First, here's the good news for the Big 3 on assembly plant efficiency.
The Harbour Report, long considered the bible for automakers cutting costs and making vehicles more efficiently, shows Chrysler and Toyota both take 30.37 hours to build a vehicle in the U.S. That's the shortest time in the industry. GM (32.29 hours) and Ford (33.88) also improved. This number is important because the fewer hours to build a vehicle, the lower the costs.
Credit the execs in Detroit and the UAW for making these improvements. After years of reports about the union workers being the problem with the decline of the Big 3, those workers deserve credit for working to make their company's more efficient.

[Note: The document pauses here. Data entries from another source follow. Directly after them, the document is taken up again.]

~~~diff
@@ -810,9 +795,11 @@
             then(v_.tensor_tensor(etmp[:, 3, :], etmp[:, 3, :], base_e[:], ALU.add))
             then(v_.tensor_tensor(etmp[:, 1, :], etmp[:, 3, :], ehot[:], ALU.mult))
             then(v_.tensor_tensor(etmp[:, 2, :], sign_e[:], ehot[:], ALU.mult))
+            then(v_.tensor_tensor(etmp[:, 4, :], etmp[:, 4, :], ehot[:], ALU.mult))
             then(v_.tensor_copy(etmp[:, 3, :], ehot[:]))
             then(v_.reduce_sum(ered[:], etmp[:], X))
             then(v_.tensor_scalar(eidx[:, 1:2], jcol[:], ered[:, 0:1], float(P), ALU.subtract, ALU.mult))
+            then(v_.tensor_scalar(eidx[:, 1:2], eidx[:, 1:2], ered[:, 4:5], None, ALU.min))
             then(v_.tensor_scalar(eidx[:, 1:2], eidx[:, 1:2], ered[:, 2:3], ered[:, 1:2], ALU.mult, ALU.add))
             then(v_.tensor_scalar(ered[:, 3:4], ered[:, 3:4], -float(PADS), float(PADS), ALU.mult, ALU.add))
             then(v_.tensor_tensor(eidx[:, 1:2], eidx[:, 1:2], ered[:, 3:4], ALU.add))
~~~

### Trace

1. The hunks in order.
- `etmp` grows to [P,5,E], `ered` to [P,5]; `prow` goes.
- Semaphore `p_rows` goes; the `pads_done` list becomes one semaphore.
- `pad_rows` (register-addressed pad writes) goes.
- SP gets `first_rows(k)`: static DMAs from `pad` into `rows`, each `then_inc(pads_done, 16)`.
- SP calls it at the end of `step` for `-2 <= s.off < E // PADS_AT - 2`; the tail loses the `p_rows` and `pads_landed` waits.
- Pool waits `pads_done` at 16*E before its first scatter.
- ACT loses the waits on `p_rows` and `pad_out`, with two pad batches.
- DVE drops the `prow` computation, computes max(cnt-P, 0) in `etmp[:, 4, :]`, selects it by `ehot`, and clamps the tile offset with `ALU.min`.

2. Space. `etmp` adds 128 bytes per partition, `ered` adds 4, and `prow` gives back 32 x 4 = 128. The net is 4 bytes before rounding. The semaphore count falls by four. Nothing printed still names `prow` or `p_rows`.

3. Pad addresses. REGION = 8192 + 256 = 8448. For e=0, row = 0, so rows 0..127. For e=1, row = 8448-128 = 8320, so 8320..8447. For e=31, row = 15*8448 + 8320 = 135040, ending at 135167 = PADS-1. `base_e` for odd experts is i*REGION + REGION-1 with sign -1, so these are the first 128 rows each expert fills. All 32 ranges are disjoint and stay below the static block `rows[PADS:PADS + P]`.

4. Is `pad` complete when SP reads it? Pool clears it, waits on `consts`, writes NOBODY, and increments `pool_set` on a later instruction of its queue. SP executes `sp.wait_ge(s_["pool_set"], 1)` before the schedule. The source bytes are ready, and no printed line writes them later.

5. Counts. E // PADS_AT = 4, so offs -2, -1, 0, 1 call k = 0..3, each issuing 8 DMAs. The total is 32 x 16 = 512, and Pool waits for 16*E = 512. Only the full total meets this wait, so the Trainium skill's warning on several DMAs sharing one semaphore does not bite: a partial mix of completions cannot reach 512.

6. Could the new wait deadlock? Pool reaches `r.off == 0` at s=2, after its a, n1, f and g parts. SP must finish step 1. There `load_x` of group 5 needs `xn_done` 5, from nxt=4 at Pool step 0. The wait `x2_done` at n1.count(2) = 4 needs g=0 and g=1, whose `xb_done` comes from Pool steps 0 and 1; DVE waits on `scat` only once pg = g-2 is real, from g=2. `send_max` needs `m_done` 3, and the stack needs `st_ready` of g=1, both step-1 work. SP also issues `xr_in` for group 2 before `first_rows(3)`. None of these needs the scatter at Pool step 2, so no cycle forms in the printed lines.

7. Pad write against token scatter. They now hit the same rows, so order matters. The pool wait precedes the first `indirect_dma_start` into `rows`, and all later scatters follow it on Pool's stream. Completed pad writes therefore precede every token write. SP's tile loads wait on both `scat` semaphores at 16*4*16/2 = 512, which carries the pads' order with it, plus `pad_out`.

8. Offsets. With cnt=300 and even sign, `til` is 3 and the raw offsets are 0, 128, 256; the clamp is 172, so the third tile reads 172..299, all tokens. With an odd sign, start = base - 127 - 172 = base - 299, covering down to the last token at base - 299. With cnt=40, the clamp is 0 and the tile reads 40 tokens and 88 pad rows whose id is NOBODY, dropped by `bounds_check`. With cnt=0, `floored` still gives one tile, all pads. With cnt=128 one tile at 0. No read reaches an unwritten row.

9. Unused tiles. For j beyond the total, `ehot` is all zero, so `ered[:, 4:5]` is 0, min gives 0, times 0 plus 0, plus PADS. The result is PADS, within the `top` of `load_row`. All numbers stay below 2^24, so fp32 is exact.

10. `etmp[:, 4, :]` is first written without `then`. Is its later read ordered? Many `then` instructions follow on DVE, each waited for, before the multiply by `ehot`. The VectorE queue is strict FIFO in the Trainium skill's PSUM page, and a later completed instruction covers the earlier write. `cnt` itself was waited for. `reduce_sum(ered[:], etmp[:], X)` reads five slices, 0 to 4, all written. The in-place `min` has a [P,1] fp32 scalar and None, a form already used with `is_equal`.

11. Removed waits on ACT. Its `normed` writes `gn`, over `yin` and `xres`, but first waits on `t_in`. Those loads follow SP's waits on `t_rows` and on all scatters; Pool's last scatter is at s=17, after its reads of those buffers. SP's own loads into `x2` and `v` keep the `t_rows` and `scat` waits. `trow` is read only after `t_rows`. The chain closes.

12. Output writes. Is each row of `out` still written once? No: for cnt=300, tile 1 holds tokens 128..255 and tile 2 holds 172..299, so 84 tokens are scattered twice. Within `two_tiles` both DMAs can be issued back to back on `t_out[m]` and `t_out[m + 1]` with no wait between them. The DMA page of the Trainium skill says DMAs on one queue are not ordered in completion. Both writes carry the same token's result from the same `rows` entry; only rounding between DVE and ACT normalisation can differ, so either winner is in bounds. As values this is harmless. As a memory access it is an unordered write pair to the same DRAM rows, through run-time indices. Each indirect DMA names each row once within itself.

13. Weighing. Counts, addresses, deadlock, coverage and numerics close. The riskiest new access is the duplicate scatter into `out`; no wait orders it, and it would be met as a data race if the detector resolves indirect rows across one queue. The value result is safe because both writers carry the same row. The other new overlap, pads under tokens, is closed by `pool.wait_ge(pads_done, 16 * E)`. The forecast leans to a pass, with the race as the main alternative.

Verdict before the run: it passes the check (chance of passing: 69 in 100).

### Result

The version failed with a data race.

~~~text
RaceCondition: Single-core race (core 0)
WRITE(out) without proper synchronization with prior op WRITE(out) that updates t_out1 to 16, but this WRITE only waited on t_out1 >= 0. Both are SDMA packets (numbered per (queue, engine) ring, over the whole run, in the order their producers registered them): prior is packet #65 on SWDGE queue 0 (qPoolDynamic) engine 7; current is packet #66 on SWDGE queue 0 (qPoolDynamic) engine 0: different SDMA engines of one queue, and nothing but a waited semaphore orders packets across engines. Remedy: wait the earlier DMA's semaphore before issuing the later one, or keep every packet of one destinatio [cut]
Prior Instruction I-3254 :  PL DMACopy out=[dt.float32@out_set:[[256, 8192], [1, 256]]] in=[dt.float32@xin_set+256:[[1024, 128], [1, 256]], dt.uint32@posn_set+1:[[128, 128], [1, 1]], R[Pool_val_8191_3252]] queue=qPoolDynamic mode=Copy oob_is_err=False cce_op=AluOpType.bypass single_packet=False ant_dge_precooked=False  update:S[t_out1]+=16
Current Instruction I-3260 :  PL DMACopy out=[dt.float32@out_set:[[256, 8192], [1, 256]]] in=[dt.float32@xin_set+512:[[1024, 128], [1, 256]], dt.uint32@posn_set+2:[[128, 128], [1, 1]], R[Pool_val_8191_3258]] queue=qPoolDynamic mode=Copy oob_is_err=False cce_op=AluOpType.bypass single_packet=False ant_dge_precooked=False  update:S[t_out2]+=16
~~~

While the Harbour Report shows improvement for Detroit, it also highlights how far the Big 3 need to go to improve profitability. Nissan and Honda make $1,641 per vehicle. Toyota takes in $922. But Chrysler (-$412), GM (-$729) and Ford (-$1,467) all lose money per model. That speaks to Detroit's inability to improve pricing on cars and trucks and ultimately that highlights the Big 3's next challenge of closing the perception gap.
This has been and will continue to be a tough issue to resolve. While Detroit's building better designed and quality cars and trucks, the public is slow to change it's attitude about a Chevy, Ford or Chrysler. Too often, people still view domestic models as being cheap and poorly built even though many models are every bit as good, if not better, than the competition. Take the Chevy Malibu or Ford Edge. Both models show Detroit can build winners people want to drive.
This is how the perception gap will be narrowed. Doing it one model at a time. If the U.S. automakers can follow up with more well designed and well made models they will catch their Asian rivals in the mind of the buyer, just as Chrysler has now done in assembly plant efficiency.